Beacon College’s transcripts, as well as the LAYC project’s recordings, were donated to the District of Columbia Public Library in the late 1980s. Both sets of oral histories reside in the DCPL’s Oral History Research Center, which has recently digitized much of its collection in order to preserve the integrity of the recordings and increase their accessibility to the general public, according to Lauren Algee, digital curation librarian for D.C. Public Library Special Collections.
“I believe that we have arrived at a period/time in which politically, we have organized well in the city. We have an office of Hispanic affairs, which we have achieved with our political force…I believe that in the next four years, if we continue to progress politically….we will have Latinos in positions of influence and power in the (Marion Barry) administration. I believe… that we will continue to make progress, with pain, natural growing pains, but continue progressing. My attitude is extremely positive….the ‘Latino’ is awakening.” – Sonia Gutierrez
The oral histories cover a myriad of nationalities and professions, from interviews with homemakers to chats with police officers; from small business owners to community activists; from the recently arrived to those who had emigrated in the 1950s. Residents expound on an equally rich variety of topics: the role of language and the difficulty of cultural adaptation; the struggle to obtain social services; the cost of affordable housing; drugs and alcohol; racial and ethnic tensions; questions of identity and assimilation; the purpose of faith and religion; bilingual education; how to start a business; gender and domestic violence; and a host of other themes that continue to be relevant to immigrants today.

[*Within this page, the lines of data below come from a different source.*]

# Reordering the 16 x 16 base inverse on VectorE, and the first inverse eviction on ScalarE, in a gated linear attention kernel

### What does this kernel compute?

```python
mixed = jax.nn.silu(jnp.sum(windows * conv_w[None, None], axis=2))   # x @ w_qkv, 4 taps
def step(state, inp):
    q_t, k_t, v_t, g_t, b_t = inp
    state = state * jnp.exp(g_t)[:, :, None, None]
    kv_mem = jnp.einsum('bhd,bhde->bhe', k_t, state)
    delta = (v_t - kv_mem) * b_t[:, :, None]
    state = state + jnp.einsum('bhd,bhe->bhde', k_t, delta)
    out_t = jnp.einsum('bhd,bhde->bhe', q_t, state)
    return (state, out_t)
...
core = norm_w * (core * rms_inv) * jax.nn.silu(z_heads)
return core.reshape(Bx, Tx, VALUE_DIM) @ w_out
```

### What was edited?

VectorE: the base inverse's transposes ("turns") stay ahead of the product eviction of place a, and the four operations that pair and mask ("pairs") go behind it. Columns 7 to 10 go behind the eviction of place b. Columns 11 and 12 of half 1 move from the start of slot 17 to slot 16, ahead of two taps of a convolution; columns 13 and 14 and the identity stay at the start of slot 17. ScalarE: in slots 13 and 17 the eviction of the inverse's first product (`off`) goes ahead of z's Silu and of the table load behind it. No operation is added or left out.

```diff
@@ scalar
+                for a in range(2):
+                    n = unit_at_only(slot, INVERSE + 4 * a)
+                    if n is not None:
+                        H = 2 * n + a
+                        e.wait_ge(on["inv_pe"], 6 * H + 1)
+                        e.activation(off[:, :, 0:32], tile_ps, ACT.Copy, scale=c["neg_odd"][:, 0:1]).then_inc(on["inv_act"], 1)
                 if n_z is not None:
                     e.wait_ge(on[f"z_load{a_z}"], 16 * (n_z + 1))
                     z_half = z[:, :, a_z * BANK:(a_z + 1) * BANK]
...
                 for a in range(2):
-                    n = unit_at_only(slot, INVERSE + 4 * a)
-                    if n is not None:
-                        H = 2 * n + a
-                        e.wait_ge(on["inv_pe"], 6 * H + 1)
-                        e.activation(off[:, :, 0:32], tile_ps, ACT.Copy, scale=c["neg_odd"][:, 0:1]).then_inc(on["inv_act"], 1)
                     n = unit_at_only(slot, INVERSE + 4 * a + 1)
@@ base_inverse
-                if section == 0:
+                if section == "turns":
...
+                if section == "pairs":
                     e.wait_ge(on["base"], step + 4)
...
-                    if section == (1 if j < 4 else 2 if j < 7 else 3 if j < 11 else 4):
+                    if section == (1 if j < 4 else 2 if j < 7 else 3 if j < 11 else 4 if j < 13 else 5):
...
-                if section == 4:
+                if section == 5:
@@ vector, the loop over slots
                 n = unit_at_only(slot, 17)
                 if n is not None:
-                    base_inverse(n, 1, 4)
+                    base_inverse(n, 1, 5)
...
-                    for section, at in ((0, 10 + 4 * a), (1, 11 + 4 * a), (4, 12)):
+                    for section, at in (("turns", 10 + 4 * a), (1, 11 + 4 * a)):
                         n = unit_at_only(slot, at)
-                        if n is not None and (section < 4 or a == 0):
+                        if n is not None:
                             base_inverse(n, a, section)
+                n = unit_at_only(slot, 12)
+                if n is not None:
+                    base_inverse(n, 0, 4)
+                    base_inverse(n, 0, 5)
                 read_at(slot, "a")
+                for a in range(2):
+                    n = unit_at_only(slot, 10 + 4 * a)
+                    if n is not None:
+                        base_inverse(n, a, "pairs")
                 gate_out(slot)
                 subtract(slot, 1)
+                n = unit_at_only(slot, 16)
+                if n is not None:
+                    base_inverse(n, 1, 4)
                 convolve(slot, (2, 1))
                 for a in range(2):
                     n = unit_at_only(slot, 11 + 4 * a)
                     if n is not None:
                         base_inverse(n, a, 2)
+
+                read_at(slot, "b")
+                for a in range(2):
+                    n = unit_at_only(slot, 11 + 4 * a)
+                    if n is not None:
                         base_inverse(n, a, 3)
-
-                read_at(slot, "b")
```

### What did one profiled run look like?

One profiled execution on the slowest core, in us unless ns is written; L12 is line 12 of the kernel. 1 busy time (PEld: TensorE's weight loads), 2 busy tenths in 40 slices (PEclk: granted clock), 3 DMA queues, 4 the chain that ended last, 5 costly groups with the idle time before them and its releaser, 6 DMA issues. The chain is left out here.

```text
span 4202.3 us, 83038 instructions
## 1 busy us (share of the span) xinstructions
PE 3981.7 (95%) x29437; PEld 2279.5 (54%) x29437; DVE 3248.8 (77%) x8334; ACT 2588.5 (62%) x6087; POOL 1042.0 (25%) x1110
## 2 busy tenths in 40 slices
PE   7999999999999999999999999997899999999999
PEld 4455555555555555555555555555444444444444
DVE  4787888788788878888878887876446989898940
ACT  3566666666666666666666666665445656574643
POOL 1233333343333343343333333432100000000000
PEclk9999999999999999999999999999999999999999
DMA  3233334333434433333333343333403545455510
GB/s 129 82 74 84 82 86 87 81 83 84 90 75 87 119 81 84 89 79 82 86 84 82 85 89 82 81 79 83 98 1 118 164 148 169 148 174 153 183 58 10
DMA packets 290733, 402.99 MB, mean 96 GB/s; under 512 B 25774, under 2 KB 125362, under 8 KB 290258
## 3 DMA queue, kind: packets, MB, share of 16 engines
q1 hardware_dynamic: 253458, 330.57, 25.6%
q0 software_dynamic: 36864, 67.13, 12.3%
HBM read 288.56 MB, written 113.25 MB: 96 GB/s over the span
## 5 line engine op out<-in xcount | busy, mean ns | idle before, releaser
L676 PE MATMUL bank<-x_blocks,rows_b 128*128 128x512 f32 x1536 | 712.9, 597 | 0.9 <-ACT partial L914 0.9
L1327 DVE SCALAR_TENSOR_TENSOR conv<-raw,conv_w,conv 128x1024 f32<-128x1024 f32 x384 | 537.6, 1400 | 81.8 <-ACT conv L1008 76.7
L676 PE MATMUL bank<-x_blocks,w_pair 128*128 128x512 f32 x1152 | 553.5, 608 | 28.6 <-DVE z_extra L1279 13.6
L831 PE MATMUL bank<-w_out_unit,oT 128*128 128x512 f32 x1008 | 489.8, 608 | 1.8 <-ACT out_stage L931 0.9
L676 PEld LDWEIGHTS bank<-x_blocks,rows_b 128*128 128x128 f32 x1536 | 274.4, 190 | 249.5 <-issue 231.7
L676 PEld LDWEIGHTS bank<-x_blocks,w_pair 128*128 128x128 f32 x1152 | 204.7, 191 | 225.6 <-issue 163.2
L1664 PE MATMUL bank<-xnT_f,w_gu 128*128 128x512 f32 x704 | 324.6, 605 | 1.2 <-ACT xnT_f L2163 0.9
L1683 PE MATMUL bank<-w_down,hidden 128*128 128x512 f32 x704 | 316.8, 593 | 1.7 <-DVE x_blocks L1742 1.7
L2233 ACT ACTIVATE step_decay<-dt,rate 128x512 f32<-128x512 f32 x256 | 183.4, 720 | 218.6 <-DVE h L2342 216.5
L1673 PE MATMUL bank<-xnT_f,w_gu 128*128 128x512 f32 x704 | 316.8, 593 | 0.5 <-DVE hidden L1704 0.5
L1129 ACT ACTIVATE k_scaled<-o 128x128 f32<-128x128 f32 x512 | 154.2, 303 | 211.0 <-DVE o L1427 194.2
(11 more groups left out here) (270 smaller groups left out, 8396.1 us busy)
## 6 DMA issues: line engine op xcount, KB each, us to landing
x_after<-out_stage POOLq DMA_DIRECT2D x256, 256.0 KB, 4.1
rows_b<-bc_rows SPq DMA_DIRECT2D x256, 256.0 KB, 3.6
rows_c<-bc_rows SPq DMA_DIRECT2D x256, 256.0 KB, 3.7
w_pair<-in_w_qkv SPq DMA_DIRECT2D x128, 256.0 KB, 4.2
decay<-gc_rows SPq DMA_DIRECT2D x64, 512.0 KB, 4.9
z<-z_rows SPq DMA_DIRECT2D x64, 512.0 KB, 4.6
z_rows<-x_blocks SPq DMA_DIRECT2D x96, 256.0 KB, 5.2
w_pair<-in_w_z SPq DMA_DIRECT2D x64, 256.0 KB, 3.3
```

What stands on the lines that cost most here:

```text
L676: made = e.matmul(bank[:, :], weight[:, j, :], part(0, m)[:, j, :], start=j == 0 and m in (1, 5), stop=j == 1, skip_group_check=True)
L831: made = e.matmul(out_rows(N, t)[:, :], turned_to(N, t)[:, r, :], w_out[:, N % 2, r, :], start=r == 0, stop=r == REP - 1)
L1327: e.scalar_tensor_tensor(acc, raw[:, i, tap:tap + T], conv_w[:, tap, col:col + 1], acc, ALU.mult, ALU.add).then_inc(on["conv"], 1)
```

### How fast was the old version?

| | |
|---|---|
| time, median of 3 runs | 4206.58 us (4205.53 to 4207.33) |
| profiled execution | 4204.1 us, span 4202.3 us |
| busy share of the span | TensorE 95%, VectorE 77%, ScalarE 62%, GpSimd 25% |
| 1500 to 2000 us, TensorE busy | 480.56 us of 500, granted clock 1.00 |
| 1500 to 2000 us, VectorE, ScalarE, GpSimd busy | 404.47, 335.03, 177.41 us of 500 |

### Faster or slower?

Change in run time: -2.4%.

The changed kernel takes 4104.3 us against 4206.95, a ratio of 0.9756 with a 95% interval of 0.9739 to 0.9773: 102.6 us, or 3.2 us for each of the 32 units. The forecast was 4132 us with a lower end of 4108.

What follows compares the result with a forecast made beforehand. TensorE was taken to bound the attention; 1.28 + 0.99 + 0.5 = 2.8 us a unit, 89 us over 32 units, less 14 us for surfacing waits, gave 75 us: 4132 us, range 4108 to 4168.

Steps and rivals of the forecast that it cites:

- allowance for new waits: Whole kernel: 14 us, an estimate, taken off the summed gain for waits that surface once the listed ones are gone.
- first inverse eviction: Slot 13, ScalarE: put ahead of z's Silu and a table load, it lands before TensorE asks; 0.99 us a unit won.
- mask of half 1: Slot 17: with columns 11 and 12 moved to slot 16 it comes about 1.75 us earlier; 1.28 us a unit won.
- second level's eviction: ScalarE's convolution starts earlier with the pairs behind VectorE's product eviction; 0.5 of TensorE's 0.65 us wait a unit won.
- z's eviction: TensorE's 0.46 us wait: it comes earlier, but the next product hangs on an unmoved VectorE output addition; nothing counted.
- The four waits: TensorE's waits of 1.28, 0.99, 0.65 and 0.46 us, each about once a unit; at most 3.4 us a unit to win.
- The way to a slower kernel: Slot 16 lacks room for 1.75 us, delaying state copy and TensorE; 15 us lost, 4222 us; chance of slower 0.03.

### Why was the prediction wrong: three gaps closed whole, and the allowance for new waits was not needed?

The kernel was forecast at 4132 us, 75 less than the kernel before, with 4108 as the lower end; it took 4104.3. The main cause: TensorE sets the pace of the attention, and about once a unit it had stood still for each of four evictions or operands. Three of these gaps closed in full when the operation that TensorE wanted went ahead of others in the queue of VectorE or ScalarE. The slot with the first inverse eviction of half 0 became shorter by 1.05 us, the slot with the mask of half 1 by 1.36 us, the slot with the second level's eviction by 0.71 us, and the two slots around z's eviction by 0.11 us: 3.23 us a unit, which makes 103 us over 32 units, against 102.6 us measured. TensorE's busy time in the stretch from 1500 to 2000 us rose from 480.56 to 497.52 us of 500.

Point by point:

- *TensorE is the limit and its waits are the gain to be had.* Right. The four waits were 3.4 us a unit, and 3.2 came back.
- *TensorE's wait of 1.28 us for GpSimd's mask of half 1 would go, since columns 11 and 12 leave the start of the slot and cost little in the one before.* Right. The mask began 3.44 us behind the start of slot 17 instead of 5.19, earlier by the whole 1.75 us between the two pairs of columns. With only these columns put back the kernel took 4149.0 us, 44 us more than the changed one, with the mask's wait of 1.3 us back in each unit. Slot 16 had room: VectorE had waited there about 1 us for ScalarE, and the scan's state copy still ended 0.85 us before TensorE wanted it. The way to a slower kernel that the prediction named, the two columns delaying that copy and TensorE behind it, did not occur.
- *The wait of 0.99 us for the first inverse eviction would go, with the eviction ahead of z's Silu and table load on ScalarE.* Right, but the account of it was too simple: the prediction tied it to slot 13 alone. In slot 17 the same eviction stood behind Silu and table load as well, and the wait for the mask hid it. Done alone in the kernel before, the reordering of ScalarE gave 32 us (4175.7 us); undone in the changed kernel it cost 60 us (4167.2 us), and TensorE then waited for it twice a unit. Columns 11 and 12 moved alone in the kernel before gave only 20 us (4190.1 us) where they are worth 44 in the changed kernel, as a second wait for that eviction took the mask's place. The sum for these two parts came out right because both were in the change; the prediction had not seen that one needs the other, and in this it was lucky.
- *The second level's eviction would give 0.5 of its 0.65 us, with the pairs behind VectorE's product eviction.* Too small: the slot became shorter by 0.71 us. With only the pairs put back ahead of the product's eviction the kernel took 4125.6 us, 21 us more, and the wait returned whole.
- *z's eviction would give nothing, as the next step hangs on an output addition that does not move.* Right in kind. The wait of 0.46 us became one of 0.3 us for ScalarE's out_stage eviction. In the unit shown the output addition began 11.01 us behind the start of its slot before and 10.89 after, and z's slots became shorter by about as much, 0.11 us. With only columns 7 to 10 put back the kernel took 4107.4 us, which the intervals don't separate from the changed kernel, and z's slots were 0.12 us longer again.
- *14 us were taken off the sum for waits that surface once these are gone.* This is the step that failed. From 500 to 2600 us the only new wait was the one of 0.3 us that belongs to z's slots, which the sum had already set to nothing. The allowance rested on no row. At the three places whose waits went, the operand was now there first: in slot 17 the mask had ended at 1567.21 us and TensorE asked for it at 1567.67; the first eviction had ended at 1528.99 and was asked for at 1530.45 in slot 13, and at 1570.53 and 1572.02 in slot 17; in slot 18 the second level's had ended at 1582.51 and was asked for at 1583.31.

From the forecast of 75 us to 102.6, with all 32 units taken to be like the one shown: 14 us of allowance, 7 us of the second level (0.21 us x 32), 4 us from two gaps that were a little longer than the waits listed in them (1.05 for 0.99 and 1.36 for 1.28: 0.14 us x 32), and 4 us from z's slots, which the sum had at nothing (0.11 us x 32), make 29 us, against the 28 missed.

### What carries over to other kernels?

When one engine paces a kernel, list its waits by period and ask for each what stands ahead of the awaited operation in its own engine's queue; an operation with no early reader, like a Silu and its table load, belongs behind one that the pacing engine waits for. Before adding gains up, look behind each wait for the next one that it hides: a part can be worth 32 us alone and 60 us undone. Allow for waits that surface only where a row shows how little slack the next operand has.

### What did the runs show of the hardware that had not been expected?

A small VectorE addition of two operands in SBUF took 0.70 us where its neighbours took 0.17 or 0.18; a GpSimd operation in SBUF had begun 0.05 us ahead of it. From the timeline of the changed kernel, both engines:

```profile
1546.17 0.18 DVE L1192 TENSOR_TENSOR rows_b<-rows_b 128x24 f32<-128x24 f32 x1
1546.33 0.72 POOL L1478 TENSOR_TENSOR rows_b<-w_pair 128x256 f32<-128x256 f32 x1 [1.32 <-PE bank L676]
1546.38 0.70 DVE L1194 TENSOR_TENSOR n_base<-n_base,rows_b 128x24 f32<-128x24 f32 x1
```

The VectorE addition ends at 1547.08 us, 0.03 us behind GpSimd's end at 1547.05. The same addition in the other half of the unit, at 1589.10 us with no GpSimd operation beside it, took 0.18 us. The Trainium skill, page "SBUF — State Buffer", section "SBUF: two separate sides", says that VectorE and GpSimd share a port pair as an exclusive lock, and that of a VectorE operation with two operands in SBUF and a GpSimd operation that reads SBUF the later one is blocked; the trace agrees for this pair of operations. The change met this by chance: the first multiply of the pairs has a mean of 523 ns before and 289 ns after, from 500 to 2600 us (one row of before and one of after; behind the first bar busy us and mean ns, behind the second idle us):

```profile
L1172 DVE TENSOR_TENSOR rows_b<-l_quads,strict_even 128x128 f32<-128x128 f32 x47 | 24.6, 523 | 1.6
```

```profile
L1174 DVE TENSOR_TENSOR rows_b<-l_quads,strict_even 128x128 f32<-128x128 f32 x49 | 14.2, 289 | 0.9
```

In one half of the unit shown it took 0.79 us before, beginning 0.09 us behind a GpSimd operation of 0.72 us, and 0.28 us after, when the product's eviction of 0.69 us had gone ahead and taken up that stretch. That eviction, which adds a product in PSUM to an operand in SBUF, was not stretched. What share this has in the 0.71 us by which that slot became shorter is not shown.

Like Alicia Roque, many of these Latin American immigrants managed to cultivate community and a sense of belonging in the Washington metropolitan area, laying the foundation for today’s flourishing Latino population. Her comments and those of her fellow interviewees provide a rare glimpse into the everyday lives of Latin Americans who settled in the District of Columbia during the 1960s and 1970s. As Central Americans began arriving en masse in the early 1980s, D.C.’s established Latino network assisted them in adapting to their new city. These new arrivals then went on to change the face and the dynamics of the District’s Latino community, and it has continued to mature and evolve over the past 35 years.
The LAYC and Beacon College oral histories, recorded at this pivotal moment in D.C. Latino history, aptly capture the memories of the older generation of Latinos while welcoming the voices of the younger generation of immigrants who would soon become leaders themselves in Washington’s Latino community.